Ana de Armas learns to ‘fight like a girl' in John Wick spin-off
(MA) 125 minutes
Rumours of a fifth John Wick film, with Keanu Reeves returning as the world's favourite globetrotting, puppy-loving assassin, remain just rumours for the moment. Meanwhile, Ballerina is being marketed as 'from the world of John Wick' meaning that the heroine Eve Macarro (Ana de Armas) is a graduate of the Ruska Roma assassin academy for young ladies, which was first seen in John Wick Chapter 3: Parabellum decorously presenting itself to the world as a ballet school.
Anjelica Huston returns as the school's stern, largely deskbound director, and Reeves has what amounts to an extended cameo as Wick, who eventually becomes Eve's reluctant mentor (if you're keeping track, the action takes place in between the third and fourth Wick films).

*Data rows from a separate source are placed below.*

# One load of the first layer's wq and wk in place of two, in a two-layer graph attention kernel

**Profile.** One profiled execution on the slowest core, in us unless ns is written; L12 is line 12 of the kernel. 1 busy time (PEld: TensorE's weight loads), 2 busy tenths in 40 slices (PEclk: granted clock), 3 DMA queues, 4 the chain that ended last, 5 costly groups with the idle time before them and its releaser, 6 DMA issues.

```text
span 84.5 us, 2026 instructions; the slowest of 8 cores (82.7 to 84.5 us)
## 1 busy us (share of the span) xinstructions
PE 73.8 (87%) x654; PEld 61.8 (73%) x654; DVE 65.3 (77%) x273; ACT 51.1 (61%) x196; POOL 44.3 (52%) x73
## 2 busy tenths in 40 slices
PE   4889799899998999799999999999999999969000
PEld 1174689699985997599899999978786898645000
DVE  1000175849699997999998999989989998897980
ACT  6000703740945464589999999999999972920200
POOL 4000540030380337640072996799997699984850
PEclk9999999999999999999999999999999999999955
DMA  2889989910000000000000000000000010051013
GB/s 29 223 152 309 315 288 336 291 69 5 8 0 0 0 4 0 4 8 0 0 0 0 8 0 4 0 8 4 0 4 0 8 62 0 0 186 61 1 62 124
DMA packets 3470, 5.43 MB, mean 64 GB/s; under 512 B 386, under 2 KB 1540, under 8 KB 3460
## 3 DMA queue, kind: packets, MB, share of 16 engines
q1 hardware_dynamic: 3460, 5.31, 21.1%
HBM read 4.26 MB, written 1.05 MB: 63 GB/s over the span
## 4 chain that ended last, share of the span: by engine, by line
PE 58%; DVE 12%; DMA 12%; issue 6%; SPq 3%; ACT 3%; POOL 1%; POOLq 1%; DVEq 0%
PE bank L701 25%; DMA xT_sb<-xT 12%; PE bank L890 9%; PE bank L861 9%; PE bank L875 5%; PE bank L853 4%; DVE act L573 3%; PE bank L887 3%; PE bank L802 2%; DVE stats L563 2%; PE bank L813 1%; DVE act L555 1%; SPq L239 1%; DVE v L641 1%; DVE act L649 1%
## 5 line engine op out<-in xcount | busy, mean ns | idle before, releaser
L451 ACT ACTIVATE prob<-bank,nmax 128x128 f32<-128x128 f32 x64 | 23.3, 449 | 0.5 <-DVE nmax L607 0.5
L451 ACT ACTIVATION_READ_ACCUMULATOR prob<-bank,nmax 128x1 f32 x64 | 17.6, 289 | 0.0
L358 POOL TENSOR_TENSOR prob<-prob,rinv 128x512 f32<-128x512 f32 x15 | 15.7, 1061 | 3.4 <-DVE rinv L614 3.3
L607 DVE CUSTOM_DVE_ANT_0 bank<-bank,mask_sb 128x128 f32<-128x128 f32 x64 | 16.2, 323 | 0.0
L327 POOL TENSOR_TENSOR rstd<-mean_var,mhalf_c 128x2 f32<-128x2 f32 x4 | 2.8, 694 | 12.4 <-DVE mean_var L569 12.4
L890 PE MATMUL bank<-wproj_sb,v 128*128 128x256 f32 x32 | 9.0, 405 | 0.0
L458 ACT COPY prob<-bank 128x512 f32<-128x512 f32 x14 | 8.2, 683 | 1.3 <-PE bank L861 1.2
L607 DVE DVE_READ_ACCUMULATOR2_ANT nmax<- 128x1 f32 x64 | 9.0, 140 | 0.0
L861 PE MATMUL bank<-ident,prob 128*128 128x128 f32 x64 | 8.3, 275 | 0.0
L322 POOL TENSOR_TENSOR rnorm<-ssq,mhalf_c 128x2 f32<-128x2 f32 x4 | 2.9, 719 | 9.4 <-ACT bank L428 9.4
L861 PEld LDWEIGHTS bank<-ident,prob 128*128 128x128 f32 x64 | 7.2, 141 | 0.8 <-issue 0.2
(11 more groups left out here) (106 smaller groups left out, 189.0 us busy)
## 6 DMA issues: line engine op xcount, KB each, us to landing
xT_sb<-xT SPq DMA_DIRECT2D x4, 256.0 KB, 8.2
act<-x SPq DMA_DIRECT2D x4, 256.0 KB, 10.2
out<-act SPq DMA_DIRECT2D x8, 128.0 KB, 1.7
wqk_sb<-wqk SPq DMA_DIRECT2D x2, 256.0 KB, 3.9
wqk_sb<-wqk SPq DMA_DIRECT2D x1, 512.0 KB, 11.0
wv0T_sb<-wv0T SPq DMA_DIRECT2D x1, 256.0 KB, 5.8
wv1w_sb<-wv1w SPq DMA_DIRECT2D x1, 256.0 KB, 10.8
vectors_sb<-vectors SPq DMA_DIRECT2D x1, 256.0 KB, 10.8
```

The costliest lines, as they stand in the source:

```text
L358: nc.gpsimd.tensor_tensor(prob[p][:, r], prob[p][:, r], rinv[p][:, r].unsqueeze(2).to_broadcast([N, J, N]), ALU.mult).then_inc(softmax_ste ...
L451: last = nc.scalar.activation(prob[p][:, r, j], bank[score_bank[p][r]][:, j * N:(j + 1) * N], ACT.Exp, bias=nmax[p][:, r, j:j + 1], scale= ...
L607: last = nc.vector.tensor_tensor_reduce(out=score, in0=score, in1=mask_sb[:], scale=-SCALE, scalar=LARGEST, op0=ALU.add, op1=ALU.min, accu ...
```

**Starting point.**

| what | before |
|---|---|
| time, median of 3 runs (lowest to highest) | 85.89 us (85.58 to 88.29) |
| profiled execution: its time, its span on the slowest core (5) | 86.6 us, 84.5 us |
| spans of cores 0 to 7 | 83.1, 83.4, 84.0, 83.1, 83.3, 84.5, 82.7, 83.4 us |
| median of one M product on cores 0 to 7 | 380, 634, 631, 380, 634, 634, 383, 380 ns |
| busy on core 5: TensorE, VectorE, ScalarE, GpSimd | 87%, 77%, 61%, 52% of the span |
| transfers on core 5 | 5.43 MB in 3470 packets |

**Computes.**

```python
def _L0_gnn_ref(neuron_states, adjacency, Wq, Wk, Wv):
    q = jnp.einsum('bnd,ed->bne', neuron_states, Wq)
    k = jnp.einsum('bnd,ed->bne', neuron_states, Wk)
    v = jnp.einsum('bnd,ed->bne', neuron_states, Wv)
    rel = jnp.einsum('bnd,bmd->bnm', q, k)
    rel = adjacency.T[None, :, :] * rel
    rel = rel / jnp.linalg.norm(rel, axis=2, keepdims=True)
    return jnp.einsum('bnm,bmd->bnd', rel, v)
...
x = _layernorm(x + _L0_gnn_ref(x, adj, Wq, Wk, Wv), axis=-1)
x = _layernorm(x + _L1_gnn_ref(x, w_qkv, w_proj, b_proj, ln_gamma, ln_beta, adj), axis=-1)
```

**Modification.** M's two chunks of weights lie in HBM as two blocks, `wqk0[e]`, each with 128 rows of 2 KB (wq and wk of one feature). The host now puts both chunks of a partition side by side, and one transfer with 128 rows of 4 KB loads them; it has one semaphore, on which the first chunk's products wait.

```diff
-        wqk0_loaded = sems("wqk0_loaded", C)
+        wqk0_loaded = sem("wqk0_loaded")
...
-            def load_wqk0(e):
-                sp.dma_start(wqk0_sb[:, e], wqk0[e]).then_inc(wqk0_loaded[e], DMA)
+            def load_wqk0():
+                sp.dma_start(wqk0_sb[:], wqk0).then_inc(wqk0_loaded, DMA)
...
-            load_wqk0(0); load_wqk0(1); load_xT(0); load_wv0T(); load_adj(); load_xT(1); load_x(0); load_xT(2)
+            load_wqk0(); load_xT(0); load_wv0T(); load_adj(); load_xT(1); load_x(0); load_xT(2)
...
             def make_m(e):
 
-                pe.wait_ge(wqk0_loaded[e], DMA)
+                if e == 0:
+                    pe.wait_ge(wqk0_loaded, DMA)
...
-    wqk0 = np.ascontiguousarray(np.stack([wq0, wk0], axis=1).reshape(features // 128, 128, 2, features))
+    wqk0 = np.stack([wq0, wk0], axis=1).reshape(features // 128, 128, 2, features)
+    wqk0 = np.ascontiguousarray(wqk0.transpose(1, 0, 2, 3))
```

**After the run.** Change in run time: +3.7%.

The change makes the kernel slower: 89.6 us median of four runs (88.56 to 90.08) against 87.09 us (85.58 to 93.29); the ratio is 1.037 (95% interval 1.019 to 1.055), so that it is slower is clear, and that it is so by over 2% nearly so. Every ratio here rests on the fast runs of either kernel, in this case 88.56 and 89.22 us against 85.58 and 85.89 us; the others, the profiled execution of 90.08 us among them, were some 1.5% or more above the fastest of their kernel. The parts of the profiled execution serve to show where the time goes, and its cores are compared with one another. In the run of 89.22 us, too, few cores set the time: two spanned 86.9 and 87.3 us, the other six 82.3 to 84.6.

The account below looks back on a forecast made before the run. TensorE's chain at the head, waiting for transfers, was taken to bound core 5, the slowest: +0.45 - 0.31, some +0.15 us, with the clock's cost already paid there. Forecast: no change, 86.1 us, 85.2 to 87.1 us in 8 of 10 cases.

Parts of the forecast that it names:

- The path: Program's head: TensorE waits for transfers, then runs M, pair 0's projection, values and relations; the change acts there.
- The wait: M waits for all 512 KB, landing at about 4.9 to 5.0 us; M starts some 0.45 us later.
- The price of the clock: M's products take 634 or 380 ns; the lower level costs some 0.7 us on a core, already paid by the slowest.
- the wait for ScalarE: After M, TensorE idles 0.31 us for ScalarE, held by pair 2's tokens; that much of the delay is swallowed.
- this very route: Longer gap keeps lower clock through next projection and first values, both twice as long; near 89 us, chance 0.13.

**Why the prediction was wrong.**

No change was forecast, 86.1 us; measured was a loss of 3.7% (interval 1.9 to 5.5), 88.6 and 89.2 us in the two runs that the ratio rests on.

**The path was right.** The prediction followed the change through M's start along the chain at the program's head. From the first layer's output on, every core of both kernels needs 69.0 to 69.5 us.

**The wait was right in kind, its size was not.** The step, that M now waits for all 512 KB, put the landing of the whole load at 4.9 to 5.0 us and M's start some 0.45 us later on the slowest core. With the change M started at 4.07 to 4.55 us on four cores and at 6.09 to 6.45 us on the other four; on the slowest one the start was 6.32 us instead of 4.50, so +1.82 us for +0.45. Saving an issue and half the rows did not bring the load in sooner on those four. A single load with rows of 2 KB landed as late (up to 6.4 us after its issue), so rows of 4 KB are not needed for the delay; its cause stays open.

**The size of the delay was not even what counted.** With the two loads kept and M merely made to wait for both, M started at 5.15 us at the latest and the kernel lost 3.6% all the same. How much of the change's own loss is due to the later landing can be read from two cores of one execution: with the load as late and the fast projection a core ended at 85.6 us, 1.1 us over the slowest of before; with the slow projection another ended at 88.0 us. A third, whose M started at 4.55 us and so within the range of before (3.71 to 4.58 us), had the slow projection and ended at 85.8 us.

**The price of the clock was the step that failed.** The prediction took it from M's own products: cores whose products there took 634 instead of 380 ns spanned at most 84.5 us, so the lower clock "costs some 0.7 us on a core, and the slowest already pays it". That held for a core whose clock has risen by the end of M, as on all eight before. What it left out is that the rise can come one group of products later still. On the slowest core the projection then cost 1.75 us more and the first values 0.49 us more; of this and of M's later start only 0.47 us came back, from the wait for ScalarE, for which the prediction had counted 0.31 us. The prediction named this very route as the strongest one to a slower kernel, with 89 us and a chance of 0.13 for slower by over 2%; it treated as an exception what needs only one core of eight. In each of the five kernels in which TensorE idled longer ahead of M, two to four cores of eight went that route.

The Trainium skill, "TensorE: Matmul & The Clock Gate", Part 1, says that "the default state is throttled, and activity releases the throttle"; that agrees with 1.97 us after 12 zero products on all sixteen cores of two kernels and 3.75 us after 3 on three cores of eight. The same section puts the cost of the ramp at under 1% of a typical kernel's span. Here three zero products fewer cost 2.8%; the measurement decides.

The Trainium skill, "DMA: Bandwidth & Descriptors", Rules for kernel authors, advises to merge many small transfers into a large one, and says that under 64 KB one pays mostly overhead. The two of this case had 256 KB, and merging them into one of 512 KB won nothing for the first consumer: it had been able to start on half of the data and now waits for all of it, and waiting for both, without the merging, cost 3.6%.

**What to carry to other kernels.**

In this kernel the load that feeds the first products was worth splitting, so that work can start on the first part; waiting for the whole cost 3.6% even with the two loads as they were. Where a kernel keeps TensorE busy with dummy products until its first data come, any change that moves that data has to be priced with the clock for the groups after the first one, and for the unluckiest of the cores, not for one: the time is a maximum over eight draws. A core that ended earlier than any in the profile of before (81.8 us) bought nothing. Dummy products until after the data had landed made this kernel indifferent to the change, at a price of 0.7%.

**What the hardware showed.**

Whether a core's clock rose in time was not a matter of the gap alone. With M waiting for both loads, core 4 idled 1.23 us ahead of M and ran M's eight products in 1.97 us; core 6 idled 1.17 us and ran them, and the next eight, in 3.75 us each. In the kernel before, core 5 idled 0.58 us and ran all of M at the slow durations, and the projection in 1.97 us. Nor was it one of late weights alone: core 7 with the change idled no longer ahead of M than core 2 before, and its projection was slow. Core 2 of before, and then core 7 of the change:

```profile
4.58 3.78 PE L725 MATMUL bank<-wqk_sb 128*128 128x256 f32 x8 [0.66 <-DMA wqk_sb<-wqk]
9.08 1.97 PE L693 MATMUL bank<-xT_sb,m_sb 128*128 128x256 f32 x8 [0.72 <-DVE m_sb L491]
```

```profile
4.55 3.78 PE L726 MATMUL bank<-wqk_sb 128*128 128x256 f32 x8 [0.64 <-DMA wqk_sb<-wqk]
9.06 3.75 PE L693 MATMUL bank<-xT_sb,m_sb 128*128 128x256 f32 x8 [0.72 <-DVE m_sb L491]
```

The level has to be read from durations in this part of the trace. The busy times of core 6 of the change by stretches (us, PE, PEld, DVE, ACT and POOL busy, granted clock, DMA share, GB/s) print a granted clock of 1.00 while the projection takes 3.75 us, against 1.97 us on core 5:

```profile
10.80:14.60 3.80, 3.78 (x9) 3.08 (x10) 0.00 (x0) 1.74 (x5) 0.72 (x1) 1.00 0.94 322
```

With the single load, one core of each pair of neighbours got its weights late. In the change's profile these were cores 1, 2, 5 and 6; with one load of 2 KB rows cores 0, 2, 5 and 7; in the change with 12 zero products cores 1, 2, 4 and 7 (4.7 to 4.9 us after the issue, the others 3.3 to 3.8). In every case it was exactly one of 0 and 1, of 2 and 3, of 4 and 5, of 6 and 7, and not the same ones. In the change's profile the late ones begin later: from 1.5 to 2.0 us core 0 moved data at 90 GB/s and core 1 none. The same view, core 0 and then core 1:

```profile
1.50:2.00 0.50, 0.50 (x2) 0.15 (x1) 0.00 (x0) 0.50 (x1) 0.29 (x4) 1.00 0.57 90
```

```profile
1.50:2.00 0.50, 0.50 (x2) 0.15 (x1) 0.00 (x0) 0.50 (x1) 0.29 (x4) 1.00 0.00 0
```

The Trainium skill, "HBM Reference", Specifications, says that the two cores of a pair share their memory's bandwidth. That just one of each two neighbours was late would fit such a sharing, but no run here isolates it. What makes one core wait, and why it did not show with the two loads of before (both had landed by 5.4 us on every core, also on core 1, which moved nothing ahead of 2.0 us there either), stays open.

This has its risks. If you want to watch a James Bond movie, it doesn't mean you want to watch a movie about some other charmingly lethal spy you've never heard of, while Bond stops by for 10 minutes or so to offer advice and support from a distance (nothing like this has ever happened in the past, at least not on the big screen – but we can't rule it out since Amazon now owns the rights to Bond).
Not only does this risk diluting your original brand, but it also gives the impression that you don't believe your new story and character can stand on their own two feet. In the case of Ballerina, there's some reason for this anxiety. The Wick connection aside, what we're dealing with is a very standard revenge yarn, following Eve after graduation as she heads for Europe to seek out the sinister clan that killed her father (David Castaneda).
Good action films have been based on slimmer premises, but none of it winds up being very satisfying, although there's no single reason why. The script is rather disjointed, failing to do much with either the ballerina premise or the backstory involving Eve's dad.
The director Len Wiseman isn't incompetent, but makes no attempt to match the dazzling stunt work of the Wick films at their best. Nor is De Armas the equal of Reeves as an action star (a motif introduced early on involves Eve learning to 'fight like a girl,' but this, too, is exploited less interestingly than might be hoped).
Despite all the impalings and bullets to the head, there is in the end a fatal softness to the whole enterprise: De Armas as Eve is too little the relentless force of nature, too much the worried ingenue, fronting up for her early missions with the look of a would-be entrepreneur applying for her first job at a publishing company.